Не сразу к воротам подошел Илья Бунаков. Спросил, по какому делу пришли поздние гости.
— Илья, ты непотребное дело творишь!.. Открывай ворота, погляди, как твое дозволение к воеводе на праздничную чашу сходить исполнено… Одежу нам порвали, рожи окровянили!.. Открывай, полюбуйся! — кричал Кирилл.
— Не надо было ходить!.. Не я то решал, круг решал…
— Коли ничего не решаешь, слезай с насеста!.. Пусть истинный воевода правит! — подал голос Немир. — Мы тя избрали, мы и уберем!
— Трезвыми приходите завтра в съезжую, тогда поговорим!..
— Открывай, не то ворота сломаем, — крикнул Немир, схватил конец лежавшего у заплота бревнышка. — Помогайте, мужики!
Бревнышко подхватили Кинозеров с Кириллом и ударили, как тараном, в ворота.
— Семен, беги задами к Воскресенской церкви и бей в сполошный колокол, не то эти придурки ворота сломают! — вполголоса приказал Бунаков.
Воскресенская церковь в полверсте от двора Бунакова, и скоро над городом раздался тревожный гул набата. Со всех сторон к церкви прибежали и прискакали на конях казаки. Семен крикнул с паперти:
— Илью Микитича изменники, ходившие на винную чашу к Осипу, хотят убить, в двор его ломятся!
Толпа ринулась ко двору Бунакова.
Недолго сопротивлялись незваные гости.

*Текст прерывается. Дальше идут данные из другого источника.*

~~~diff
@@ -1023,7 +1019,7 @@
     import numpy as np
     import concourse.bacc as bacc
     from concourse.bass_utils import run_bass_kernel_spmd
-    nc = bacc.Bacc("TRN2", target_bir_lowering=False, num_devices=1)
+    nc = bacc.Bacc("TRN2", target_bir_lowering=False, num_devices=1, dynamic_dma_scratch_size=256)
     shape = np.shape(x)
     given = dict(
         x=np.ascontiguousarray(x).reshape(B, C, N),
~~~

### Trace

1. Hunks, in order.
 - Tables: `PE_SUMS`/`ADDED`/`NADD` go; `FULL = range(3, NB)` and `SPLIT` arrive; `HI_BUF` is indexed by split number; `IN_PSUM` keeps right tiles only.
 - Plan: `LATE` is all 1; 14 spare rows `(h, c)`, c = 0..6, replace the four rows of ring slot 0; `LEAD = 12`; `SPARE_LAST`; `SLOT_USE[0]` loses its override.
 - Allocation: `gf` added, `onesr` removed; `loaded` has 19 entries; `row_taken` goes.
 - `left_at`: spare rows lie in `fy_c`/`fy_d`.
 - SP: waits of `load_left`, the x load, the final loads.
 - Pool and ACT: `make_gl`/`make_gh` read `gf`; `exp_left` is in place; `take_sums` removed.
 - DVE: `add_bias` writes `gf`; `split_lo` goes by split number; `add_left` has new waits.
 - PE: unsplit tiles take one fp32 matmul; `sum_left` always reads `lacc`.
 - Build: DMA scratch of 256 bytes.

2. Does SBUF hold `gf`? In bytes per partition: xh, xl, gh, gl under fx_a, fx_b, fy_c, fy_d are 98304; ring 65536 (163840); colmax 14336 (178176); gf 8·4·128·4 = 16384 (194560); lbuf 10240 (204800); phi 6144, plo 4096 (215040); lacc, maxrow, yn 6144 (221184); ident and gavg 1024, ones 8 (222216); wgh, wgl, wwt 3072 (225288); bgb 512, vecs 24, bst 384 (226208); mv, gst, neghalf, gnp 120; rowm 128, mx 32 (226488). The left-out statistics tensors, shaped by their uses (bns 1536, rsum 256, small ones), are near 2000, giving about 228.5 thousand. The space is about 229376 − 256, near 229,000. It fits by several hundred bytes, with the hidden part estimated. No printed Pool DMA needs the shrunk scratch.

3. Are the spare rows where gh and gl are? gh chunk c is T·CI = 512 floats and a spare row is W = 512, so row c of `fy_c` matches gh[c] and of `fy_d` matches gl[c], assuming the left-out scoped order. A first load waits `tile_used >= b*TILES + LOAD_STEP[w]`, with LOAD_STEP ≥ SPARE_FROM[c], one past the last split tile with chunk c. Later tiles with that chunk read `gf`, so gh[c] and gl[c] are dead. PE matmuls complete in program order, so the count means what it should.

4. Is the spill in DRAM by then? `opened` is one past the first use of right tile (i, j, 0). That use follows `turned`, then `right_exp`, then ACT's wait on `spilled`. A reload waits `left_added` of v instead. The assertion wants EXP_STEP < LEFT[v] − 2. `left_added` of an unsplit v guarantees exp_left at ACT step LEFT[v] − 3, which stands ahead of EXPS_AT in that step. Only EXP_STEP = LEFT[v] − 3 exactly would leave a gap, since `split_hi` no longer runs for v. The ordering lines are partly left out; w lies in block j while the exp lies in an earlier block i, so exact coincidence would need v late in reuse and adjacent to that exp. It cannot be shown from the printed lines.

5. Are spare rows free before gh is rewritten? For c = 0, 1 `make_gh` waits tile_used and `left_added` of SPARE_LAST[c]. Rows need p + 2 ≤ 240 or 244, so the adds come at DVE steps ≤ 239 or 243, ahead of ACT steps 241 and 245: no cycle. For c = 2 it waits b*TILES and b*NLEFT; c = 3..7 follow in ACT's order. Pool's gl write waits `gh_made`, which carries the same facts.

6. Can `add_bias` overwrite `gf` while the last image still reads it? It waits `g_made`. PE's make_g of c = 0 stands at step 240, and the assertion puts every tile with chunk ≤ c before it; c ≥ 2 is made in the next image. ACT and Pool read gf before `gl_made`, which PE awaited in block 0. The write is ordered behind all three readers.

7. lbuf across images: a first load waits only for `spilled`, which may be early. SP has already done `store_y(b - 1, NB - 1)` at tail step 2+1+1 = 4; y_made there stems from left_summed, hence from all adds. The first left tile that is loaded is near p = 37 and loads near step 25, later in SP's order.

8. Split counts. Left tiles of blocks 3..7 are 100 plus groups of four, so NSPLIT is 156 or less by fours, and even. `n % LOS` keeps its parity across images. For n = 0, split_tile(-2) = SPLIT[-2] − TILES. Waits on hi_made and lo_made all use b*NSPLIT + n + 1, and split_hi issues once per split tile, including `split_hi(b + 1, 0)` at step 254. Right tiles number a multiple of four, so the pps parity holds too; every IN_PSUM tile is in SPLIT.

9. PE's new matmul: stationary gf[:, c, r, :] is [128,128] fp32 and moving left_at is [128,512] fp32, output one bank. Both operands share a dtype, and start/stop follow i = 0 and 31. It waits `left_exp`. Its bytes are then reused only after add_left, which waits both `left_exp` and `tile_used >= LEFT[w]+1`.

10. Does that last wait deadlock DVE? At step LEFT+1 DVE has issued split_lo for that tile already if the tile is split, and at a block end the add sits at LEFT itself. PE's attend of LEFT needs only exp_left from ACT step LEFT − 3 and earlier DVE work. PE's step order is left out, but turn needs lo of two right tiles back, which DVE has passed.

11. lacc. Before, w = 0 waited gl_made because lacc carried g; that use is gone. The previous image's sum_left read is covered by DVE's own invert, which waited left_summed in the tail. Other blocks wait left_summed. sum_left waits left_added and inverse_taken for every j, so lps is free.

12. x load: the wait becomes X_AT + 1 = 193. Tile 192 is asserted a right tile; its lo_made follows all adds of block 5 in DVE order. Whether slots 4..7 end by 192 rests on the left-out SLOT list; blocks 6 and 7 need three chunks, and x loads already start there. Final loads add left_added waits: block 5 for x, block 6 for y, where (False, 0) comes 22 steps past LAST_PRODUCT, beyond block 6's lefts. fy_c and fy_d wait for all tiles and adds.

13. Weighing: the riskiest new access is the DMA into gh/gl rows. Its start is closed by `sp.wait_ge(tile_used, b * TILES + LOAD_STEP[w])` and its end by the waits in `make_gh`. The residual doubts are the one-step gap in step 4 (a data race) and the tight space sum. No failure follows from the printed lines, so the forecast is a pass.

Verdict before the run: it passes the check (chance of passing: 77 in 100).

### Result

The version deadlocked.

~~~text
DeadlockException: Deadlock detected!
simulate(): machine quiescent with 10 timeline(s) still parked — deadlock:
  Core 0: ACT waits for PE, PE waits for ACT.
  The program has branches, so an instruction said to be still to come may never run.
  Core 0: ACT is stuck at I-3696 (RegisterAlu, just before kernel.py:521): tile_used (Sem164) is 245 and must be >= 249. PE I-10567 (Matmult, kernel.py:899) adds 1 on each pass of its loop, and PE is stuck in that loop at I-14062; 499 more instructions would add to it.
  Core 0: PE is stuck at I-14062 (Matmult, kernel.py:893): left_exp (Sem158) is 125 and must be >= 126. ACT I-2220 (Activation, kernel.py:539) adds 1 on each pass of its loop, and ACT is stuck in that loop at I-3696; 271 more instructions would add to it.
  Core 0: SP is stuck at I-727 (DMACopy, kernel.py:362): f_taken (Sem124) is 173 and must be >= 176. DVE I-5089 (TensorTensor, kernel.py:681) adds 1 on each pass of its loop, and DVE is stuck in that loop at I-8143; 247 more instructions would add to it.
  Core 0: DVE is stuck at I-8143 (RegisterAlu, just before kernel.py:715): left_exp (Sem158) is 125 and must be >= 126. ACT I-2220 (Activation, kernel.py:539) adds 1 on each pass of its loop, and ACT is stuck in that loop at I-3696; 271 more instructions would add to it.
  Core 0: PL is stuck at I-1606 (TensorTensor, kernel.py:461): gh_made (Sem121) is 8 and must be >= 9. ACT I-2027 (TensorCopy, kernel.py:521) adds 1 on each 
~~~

Всех пятерых повалили на землю и били «влежачь», пинали ногами. Пока вышедший Бунаков не приказал посадить их в съезжую и заковать.
— Завтра им будет наказание пред всем миром…
Когда скованных арестантов стали заводить в сени, где уже сидели ожидавшие наказания Лучка Пичугин и Петр Терентьев, поп Борис запротестовал:
— Тут сесть негде, я по болезни стоять не могу!..
Сени в доме хозяина, Девятки Халдея, и правда, были малые.
— Не хочешь в сенях, посидишь в погребе! Хмель от князя там скорее выйдет, — ухмыльнулся Семен Тарский. — Девятко, отведи его…
Наутро всех арестантов, кроме попа Бориса, отвели для пытки к опечатанной съезжей избе, во дворе которой стояли дыба и «козёл». Возле дыбы готовили веревки для виски холопы дьяка Патрикеева, Артамонов и Черкас, которых дьяк прислал в помощь палачу Степану Паламошному.
У «козла» стояли Немир Попов, Василий Бубенной с Кинозеровым, Кирилл Попов сидел на бревне, обхватив руками грудь. У дыбы со связанными за спиной руками — Пичугин и Терентьев.
Бунаков подошел к подьячему Кириллу Попову и с издевкой, налегая на «вич», спросил:
— О чем ты, Кирилл Якимович, с князем советовался, какие думы думал против меня и служилого мира? Князь вам советовал идти ко мне на двор и убить меня?
— К князю ходили на праздничную чашу… — Кирилл хотел добавить «по твоему дозволению», но передумал и продолжил:
— Против тебя и мира дум не думывали, а к тебе на двор пришли спросить, за что нас караульные били…
Поморщившись, взмолился:
— Илья Микитич, ради бога, избавь от пыток…. У двора твоего мне ребра переломали, вдохнуть не могу….
— Ладно, ступай домой да подумай, как против мирского приговора идти!..
По его приказанию Кинозерова и Бубенного попотчевали батогами, а Немира Попова кнутом на «козле», приговаривая: «Не ходите боле к князю!.. Не ходите!..»
Затем взялись за Пичугина и Терентьева.
Артамонов и Черкас перекинули через перекладину дыбы веревку, в хомут на одном конце веревки продели связанные за спиной руки Лучки Пичугина. Меж связанных ног Паламошный положил конец бревна. Артамонов и Черкас потянули веревку, и Пичугин повис на заломленных за спиной руках. Боль окольцевала грудь. Перехватило дыхание. А Паламошный тут же устроил первую встряску: встал на конец бревна и подпрыгнул. Встряска исторгла вопль из груди Пичугина. Паламошный убрал бревно, накинул на ноги веревочную петлю и потянул к столбу напротив дыбы. Артамонов с Черкасом приспустили конец веревки со своей стороны, и Пичугин повис, будто поплыл в воздухе. Палач отошел на несколько шагов взмахнул кнутом, и хвост кнута опустился на голую спину Пичугина.